É normal ler os textos dos seus filhos? Um especialista discute
A tentação de dar uma olhada é forte, mas pode ser uma receita para o desastre.
Ariela Basson/mamãe assustadora; Getty Images, Shutterstock, Stocksy PatrocinadoCrianças e tecnologiaNo típico estilo infantil dos anos 90, cresci mantendo um diário dos meus pensamentos, medos e sonhos mais profundos. E, ao continuar com esse estereótipo milenar, também cresci com o medo persistente de que um dia meus pais invadissem minha privacidade e lessem meu diário.
Agora, como adulto e pai, meus pensamentos sobre o assunto não são tão incisivos. Se meu filho não estivesse falando comigo e eu estivesse preocupado que algo estivesse acontecendo, eu procuraria a fonte de informação mais honesta? E, claro, a tecnologia eliminou completamente a ideia de um diário, com a edição agora a tornar-se digital.
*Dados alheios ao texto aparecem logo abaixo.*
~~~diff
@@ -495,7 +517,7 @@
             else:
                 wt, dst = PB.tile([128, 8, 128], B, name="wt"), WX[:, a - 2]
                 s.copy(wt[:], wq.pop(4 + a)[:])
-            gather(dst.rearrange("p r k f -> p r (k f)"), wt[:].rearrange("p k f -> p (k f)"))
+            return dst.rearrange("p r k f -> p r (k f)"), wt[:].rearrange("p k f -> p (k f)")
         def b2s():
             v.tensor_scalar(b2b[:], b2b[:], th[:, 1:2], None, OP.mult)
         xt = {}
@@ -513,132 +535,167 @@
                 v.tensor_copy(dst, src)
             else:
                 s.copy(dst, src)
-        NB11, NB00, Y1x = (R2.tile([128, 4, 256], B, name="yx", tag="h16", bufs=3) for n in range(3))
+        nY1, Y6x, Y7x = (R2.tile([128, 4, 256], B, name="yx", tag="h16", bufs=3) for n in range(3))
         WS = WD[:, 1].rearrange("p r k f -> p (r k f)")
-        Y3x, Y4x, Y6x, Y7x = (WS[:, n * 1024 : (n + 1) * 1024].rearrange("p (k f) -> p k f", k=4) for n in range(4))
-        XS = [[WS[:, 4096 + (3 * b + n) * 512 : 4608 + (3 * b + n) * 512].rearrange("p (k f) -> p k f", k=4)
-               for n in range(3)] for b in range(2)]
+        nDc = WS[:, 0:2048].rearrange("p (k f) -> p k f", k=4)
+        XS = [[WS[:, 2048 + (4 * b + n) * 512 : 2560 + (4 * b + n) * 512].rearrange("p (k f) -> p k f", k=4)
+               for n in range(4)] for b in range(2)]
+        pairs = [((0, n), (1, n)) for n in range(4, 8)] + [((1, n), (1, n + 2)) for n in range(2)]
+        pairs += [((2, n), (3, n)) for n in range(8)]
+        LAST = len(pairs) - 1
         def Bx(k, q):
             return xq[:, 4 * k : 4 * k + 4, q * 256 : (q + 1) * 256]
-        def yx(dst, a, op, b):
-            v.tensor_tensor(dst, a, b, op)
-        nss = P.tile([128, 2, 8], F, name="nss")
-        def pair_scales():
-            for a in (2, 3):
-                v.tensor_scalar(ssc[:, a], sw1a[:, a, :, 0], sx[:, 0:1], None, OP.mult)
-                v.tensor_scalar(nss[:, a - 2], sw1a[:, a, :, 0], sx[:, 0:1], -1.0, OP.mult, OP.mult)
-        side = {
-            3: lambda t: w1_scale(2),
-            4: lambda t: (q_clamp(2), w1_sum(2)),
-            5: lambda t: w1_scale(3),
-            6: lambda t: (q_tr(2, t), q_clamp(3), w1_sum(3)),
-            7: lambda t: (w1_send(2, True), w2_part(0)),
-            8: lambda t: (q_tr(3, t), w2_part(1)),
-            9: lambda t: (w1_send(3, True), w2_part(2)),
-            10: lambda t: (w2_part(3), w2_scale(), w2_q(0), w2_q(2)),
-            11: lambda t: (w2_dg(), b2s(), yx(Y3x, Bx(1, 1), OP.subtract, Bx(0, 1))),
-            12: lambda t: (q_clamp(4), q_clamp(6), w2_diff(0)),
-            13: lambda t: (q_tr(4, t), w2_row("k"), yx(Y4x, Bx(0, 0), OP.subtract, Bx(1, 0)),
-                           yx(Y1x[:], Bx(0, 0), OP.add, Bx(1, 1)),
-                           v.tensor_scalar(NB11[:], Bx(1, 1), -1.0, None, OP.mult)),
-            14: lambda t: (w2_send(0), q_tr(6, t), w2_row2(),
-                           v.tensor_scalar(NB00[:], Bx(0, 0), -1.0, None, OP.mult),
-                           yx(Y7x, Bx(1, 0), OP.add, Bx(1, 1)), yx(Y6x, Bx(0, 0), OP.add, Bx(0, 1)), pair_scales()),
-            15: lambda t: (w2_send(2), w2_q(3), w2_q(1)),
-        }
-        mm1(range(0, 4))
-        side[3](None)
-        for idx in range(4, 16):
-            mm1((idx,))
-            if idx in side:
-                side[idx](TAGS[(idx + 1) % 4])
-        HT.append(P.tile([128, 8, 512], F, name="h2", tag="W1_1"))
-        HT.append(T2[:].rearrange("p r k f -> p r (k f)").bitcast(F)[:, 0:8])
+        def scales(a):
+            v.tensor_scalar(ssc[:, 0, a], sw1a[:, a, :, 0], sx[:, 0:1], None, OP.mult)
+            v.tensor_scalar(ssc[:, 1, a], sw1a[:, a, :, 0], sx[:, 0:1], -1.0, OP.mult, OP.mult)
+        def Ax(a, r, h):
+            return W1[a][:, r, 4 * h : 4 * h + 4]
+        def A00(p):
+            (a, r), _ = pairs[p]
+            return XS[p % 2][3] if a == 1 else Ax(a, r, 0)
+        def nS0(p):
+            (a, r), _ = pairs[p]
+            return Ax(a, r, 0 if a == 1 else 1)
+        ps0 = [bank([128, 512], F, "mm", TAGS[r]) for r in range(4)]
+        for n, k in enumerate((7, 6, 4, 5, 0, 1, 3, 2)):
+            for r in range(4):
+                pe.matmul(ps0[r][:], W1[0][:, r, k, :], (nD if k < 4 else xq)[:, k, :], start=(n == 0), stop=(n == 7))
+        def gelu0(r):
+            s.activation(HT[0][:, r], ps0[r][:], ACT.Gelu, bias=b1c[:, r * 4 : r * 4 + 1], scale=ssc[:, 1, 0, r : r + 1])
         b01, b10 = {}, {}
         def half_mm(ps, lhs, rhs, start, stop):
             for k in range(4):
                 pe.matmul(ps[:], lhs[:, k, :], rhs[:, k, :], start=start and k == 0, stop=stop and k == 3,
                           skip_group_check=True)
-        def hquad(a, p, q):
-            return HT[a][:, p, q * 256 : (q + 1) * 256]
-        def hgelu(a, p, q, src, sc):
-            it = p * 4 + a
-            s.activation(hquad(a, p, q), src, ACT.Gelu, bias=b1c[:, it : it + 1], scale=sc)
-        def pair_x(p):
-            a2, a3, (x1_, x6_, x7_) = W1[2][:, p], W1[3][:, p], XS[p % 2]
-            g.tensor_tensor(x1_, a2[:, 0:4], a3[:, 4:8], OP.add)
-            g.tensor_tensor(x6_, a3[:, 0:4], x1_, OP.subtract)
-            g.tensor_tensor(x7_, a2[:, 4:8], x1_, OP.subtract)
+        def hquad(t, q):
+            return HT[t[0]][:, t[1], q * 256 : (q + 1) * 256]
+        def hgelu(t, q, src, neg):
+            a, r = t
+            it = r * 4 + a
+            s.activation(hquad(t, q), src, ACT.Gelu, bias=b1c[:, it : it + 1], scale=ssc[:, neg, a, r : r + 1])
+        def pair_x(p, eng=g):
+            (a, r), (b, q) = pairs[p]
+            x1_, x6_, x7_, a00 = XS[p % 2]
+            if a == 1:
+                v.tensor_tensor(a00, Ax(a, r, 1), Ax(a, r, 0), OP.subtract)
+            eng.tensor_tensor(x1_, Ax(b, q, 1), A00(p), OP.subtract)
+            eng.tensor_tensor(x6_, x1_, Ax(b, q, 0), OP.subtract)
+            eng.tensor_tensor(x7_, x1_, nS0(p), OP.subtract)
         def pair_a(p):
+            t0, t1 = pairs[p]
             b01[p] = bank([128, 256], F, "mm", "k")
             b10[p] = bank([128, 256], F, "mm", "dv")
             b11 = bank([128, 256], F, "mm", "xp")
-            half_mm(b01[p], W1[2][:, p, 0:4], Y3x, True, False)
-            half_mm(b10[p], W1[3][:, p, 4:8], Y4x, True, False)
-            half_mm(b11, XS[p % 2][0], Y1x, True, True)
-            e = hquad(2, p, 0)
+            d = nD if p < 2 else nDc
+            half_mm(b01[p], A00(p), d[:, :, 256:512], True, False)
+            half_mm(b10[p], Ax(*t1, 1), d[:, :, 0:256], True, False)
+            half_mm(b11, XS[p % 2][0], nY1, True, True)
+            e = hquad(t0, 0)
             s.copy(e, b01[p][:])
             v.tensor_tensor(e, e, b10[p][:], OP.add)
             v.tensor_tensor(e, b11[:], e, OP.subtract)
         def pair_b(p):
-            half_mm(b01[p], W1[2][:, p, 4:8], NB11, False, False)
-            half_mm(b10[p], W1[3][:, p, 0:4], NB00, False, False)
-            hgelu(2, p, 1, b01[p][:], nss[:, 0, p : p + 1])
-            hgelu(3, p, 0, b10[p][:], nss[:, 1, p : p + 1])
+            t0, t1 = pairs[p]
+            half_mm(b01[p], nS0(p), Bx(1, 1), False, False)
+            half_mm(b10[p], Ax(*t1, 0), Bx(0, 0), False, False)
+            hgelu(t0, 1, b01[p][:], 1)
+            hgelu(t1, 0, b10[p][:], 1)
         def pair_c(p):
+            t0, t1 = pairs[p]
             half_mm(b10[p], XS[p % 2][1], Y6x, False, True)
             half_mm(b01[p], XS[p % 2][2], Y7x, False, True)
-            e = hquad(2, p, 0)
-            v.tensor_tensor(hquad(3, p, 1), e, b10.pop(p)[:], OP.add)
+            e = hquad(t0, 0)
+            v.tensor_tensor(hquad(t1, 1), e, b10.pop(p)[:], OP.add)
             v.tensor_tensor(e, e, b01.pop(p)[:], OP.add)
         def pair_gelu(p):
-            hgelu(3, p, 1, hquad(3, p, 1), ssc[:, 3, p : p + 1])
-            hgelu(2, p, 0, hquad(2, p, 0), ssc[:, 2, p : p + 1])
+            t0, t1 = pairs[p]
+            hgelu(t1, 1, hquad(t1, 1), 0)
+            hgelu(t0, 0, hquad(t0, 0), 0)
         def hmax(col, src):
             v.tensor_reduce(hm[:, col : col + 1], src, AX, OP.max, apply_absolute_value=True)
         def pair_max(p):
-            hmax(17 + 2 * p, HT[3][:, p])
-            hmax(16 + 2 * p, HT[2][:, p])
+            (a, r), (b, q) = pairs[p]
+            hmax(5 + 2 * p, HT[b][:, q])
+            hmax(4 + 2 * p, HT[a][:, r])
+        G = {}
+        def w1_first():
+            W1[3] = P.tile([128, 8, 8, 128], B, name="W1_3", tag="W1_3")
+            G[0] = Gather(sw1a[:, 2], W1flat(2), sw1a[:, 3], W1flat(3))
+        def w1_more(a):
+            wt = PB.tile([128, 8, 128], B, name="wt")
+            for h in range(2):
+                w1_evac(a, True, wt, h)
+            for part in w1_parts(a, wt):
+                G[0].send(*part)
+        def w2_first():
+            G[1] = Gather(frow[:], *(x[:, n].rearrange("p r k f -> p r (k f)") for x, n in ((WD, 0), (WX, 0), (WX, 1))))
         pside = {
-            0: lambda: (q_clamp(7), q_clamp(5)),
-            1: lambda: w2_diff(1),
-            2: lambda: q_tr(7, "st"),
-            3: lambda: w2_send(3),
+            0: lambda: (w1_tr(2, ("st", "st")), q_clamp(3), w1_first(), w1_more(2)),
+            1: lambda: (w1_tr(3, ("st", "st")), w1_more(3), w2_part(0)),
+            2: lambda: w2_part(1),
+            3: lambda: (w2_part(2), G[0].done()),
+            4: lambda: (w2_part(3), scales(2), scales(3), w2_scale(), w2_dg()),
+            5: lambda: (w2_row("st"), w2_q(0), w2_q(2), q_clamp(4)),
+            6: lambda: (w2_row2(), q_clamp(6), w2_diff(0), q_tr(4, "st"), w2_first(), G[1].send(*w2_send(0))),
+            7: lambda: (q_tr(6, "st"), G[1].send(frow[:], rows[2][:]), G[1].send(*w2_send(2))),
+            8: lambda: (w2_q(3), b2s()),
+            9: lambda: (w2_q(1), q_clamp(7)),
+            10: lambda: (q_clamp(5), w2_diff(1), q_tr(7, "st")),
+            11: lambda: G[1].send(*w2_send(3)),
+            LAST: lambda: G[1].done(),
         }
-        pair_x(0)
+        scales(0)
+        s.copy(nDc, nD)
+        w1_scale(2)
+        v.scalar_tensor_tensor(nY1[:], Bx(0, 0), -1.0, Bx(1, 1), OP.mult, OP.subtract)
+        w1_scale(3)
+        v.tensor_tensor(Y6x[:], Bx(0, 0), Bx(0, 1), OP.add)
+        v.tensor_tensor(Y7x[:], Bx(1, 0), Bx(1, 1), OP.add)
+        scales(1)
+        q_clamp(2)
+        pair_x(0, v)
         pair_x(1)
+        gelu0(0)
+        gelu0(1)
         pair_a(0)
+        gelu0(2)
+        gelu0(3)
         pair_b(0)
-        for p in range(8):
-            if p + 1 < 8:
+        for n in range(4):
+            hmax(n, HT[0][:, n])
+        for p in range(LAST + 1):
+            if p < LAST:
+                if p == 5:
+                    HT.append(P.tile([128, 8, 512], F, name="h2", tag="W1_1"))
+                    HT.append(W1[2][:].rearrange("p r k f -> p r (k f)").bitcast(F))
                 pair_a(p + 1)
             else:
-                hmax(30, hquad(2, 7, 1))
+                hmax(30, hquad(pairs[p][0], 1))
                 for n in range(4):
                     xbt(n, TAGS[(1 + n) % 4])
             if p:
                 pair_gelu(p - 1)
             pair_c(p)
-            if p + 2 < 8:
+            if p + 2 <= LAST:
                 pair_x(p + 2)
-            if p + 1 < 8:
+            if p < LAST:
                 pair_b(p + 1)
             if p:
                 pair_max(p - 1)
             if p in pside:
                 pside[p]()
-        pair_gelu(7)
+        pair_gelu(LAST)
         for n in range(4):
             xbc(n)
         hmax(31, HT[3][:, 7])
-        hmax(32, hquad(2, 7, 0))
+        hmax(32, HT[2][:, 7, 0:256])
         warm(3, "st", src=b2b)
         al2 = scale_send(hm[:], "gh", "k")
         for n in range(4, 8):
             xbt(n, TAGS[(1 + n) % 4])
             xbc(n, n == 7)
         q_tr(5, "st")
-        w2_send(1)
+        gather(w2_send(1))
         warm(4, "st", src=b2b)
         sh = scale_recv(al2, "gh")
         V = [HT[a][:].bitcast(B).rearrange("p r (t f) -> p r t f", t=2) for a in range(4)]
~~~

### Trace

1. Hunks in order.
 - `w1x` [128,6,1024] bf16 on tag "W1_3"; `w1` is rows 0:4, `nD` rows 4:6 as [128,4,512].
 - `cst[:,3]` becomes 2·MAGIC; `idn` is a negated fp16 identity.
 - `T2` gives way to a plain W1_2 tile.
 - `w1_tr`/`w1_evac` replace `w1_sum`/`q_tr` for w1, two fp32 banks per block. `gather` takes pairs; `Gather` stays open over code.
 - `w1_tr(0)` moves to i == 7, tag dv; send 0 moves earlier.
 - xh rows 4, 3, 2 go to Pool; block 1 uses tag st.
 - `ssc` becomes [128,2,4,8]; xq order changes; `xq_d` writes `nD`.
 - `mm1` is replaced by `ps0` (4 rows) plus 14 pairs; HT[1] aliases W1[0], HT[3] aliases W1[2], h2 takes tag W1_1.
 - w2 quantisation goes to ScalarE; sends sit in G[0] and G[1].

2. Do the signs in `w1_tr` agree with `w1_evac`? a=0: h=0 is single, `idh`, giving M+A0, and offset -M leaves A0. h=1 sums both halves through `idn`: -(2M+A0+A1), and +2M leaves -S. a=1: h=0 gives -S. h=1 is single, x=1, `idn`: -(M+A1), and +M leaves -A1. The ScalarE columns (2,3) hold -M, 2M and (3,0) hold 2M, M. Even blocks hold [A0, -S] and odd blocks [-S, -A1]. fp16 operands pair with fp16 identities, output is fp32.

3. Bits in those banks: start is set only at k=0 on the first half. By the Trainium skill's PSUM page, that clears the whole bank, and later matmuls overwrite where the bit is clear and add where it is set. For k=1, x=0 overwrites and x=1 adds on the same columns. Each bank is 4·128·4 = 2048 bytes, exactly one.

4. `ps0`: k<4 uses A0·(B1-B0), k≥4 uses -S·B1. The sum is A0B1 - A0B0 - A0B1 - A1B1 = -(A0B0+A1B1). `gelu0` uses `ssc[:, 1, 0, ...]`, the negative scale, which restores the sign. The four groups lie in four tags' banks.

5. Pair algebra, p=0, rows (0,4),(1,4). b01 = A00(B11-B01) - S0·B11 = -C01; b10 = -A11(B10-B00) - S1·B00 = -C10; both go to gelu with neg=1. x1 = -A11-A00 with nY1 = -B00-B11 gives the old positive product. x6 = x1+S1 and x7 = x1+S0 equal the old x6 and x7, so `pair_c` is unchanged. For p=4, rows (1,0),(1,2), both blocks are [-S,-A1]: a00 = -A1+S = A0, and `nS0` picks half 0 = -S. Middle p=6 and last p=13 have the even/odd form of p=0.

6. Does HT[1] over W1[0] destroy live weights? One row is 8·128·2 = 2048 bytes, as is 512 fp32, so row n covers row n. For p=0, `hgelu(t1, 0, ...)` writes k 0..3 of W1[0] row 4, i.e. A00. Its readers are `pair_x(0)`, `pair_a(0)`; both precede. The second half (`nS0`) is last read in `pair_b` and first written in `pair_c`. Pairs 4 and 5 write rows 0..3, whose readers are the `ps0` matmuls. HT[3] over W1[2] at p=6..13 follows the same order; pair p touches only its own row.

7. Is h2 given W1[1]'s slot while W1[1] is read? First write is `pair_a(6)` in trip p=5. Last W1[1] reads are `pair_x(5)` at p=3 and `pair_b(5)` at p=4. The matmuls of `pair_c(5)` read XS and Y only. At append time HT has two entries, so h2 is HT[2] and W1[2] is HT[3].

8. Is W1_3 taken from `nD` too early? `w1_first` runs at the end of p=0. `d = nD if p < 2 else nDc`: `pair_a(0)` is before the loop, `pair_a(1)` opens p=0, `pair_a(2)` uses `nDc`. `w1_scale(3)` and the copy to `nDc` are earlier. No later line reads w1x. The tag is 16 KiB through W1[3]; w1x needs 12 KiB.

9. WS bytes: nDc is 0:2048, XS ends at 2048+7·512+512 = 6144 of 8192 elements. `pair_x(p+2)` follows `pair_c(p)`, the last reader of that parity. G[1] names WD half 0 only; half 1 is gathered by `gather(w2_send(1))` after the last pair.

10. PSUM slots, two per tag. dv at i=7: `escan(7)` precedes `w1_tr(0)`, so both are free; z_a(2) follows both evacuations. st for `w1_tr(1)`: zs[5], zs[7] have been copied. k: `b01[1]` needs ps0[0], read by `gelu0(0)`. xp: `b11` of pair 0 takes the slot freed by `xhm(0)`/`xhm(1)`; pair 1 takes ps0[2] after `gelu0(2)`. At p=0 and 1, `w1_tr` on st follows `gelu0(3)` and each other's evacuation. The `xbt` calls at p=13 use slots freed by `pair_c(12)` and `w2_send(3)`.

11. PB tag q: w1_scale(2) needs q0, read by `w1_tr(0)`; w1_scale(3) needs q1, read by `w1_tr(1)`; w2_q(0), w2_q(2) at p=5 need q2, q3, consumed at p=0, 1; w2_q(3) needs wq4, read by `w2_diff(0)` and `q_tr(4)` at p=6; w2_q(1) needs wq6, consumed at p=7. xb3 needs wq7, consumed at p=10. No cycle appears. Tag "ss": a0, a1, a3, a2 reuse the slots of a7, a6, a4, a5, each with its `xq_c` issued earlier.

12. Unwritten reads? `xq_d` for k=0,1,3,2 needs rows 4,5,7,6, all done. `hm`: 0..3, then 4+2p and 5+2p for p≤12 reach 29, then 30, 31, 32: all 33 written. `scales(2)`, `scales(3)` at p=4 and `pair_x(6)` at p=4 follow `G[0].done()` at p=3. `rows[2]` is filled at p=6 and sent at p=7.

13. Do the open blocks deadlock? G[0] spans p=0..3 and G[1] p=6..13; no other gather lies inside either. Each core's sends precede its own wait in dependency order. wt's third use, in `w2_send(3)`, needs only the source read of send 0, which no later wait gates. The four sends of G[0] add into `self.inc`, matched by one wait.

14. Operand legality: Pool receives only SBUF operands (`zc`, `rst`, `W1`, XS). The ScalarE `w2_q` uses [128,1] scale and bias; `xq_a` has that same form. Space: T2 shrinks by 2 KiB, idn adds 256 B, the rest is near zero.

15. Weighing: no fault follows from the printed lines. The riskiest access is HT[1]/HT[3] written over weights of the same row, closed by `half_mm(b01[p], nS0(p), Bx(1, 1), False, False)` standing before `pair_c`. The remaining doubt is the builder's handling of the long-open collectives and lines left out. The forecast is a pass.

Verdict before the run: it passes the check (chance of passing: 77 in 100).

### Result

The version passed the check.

De acordo com um Medicina de Stanford No estudo, os pesquisadores descobriram que a idade média em que as crianças recebem seu primeiro telefone é um pouco mais de 11 anos, com o número aumentando continuamente até 12 anos e meio, quando mais da metade dessas crianças tinha recebido um telefone. E com o uso do telefone surge um dilema para os pais: é normal ler as mensagens de texto do seu filho?
A resposta não é direta, sim ou não. Idade, circunstâncias e outros fatores pesam muito quando se trata de tomar essa decisão. Conversamos com dois especialistas em saúde mental de adolescentes sobre exatamente o que os pais precisam considerar nesse cenário.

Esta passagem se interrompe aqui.